Helsinki Library
ALA Architects

On June 14, a unanimous jury named ALA Architects the winner of the city of Helsinki’s open, international competition for the design of the new Helsinki Central Library. The announcement was made at a well-attended ceremony at the Helsinki Music Center, adjacent to the library building site in the Helsinki Töölö Bay cultural district. With the award of first prize and 50,000 Euros to ALA Architects, the jury also recommended that the building commission proceed with the Finnish partnership, known for the dramatic forms of their recently opened Kilden Performing Arts Center in Kristiansand, Norway. ("Käännös," the name of ALA's winning scheme, is a characteristically multi-layered Finnish noun, meaning “translation,” “turn,” “prose,” or “swerve,” depending on the context.)
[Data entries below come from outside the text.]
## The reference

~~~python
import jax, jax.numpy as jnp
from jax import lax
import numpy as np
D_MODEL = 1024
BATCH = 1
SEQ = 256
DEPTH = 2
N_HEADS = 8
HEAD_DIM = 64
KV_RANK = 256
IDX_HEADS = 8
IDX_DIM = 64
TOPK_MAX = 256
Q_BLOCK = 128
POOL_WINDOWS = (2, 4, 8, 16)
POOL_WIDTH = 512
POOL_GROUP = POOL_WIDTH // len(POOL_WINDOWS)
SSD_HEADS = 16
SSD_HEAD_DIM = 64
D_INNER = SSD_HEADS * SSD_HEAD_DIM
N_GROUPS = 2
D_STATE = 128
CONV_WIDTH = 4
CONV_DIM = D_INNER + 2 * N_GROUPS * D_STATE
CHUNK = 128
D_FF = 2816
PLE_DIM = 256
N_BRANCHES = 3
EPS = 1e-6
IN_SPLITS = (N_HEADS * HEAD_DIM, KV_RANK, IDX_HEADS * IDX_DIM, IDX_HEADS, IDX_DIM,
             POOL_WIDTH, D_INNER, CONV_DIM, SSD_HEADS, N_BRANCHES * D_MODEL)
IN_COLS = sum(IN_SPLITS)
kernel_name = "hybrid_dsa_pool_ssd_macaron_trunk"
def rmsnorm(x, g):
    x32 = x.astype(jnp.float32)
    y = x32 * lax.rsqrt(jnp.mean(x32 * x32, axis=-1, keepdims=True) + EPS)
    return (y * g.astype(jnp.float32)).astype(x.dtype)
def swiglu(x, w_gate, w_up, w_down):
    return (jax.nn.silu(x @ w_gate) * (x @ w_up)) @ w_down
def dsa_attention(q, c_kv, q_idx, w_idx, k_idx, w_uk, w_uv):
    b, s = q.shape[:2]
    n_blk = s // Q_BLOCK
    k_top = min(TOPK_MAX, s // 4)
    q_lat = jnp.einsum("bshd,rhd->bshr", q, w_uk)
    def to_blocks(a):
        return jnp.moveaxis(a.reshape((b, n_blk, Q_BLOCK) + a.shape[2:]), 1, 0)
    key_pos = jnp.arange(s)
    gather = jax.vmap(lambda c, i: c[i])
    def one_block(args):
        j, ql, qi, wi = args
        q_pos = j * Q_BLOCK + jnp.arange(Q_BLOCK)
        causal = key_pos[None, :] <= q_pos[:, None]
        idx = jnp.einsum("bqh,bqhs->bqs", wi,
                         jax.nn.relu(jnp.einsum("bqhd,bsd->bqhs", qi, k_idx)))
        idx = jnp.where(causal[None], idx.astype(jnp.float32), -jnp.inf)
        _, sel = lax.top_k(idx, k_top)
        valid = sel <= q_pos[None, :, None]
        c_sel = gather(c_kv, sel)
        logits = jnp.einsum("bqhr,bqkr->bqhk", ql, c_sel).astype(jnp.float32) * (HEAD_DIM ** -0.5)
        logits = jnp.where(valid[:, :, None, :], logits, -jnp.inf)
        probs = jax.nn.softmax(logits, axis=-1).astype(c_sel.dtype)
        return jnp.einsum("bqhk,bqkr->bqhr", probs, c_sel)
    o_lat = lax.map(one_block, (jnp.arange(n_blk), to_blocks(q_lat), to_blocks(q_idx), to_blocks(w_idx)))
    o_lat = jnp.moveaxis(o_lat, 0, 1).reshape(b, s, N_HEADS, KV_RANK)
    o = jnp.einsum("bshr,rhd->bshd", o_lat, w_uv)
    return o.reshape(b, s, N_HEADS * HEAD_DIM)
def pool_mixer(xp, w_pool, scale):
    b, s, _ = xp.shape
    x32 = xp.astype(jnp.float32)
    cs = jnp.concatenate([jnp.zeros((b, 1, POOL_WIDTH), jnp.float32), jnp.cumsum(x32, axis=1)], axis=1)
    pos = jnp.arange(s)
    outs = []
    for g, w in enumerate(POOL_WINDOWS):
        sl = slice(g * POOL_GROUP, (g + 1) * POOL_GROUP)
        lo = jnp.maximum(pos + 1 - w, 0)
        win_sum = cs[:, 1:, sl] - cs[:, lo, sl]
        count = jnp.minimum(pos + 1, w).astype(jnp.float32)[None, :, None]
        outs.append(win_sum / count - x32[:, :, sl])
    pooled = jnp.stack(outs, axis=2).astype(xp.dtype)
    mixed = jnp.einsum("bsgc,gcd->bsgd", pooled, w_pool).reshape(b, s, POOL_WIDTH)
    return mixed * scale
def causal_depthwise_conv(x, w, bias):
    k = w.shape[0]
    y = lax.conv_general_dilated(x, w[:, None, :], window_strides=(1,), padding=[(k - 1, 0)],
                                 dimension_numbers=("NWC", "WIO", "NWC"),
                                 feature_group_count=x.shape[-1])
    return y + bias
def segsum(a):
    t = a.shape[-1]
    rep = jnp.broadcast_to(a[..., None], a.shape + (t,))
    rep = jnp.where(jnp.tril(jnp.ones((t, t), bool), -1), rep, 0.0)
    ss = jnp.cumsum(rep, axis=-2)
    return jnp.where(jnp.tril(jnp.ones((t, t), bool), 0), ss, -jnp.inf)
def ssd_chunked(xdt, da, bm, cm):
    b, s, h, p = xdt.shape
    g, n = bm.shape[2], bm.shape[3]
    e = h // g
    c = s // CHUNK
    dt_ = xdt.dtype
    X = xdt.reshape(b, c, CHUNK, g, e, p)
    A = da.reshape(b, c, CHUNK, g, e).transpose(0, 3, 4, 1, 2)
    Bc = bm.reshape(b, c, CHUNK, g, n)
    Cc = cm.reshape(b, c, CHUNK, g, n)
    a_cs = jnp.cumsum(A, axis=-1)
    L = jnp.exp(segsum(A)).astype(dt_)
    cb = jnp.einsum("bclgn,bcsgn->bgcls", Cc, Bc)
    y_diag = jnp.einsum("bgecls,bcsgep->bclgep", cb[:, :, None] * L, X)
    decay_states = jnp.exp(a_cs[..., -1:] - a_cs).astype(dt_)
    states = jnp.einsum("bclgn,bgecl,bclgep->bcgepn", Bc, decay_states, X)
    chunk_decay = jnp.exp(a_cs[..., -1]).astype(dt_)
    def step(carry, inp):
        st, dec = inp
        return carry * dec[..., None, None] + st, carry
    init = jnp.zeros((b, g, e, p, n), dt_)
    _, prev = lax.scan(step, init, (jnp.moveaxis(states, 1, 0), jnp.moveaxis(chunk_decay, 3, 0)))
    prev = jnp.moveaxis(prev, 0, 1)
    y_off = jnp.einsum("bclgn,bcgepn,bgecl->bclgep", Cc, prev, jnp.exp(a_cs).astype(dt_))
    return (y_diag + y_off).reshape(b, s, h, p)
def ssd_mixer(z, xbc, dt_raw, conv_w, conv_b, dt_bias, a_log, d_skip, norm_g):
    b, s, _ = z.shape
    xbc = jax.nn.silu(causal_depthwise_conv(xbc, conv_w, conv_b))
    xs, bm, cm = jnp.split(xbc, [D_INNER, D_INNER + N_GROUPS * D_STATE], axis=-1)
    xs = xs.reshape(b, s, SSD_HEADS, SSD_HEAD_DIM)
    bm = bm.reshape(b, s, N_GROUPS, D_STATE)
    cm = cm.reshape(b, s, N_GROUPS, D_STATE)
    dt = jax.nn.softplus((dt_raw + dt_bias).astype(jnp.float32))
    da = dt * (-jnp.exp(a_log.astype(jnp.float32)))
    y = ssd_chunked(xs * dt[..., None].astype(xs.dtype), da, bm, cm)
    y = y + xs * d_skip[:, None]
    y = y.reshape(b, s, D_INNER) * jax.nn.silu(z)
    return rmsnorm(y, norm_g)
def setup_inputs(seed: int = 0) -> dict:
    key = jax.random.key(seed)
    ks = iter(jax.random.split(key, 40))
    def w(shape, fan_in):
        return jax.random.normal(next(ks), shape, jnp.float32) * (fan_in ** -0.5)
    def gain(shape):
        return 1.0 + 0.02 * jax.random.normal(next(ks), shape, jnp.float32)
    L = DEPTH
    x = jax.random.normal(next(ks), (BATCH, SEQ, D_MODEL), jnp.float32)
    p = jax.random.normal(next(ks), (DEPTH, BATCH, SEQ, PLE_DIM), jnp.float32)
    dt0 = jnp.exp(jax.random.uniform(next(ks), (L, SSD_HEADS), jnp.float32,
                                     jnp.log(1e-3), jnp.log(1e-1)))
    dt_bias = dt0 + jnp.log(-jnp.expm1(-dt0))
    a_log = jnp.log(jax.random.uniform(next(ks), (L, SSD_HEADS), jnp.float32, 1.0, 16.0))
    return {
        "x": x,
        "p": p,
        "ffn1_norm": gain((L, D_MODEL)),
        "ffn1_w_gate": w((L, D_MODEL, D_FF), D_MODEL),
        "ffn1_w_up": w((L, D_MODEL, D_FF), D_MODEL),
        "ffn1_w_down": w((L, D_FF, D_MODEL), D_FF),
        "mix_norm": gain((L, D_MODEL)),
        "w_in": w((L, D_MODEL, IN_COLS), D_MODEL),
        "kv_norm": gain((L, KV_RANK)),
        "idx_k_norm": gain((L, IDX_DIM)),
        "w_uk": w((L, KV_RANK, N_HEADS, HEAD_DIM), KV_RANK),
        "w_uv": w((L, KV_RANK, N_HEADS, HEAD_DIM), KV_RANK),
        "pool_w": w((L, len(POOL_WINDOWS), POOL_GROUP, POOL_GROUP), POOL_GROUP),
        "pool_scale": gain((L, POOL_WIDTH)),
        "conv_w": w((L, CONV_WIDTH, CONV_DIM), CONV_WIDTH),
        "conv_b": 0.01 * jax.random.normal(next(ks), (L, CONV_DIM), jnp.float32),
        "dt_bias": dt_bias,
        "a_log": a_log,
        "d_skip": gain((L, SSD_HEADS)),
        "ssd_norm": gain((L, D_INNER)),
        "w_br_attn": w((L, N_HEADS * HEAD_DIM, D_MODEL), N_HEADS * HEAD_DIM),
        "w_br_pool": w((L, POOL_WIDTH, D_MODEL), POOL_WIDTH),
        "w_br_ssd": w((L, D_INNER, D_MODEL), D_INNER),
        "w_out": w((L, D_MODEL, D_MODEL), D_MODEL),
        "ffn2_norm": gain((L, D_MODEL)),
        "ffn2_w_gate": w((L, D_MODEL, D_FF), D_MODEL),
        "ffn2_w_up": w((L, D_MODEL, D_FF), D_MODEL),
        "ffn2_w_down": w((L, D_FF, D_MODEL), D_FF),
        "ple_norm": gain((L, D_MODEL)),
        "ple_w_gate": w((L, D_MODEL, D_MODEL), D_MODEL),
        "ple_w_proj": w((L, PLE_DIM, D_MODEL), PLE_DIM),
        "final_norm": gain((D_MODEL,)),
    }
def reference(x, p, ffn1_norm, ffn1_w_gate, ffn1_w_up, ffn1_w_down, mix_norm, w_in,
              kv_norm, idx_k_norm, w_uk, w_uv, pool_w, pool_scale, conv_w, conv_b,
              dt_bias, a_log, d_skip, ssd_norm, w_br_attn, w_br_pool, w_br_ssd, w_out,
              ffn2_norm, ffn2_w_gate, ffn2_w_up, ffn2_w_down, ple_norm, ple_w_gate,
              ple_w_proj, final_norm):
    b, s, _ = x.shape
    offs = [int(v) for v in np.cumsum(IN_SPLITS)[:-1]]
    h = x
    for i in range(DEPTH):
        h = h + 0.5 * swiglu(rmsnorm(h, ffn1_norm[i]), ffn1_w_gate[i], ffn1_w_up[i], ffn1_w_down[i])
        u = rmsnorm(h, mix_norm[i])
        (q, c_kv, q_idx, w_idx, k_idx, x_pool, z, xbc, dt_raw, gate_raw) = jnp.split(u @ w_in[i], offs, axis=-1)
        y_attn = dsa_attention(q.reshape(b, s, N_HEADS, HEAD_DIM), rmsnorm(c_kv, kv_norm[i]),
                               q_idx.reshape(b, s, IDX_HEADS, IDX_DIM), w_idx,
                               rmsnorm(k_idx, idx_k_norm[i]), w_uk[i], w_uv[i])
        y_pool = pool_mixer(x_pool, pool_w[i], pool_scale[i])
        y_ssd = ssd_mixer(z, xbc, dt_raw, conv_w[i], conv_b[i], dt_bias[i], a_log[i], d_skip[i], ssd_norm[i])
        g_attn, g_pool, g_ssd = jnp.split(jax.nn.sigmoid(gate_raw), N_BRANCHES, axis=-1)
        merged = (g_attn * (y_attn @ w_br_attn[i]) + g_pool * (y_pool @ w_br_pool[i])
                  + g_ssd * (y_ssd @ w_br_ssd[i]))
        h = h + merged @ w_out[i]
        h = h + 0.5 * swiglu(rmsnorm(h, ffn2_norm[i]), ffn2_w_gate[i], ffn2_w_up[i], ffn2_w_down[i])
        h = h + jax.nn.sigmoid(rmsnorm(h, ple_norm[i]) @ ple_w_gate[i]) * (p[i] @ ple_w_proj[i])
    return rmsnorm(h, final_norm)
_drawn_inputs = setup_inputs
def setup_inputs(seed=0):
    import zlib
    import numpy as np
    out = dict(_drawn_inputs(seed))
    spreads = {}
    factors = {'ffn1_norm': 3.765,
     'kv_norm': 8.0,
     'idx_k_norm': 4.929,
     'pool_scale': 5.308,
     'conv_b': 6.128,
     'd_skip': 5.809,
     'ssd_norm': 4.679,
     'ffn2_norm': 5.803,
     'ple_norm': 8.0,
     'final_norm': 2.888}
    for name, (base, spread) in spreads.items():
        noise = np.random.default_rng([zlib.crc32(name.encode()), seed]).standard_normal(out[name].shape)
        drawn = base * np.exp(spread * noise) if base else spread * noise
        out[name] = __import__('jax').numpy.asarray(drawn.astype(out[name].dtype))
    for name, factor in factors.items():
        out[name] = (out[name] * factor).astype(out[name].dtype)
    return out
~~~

“It is difficult to imagine a project which would be a better trial for the current potentials of architecture. Our initial question has been: can we create a public space which is relevant and rewarding in the digital age?” said ALA’s Antti Nousjoki upon receiving the award. ALA’s proposed design responds to the site and the goals of the library program. The interplay between the arched, curving, exterior wooden shell and the public and private spaces of the building’s three floors produces a strong urban form, and a set of purposeful interior spaces. The jury characterized the winning entry as: “… of a very high quality, executed with relaxed, broad strokes, and memorable. The proposal provides excellent premises for the development of a completely new functional concept for the library. The building has a unique appeal and the prerequisites to become the new symbolic building which Helsinki residents, library users, as well as the staff, will readily adopt as their own.”

Befitting Helsinki’s status as a leading city in sustainable urban design, “the demands on ecological efficiency were especially high in this architectural competition,” said Helsinki Deputy Mayor Ritva Viljanen, chairperson of the jury. The new building will be sited in the Töölö Bay architectural district, between Eliel Saarinen’s Central Railway Station, SARC’s Sanoma Media House, Steven Holl’s Kiasma Museum of Contemporary Art, and J.S. Siren’s Finnish Parliament House, along with the Helsinki Music Center, completed last year by LPR Architects. The expectations for the library are high, according to Viljanen and the jury: “The Central Library will complete the Töölönlahti area with its cultural buildings and bring to it an art form that is now missing - literary art and literature.”

Peter MacKeith is an associate professor of architecture at Washington University in St. Louis. He curated the Nordic Pavilion at the 13th Biennale of Architecture in Venice (2012).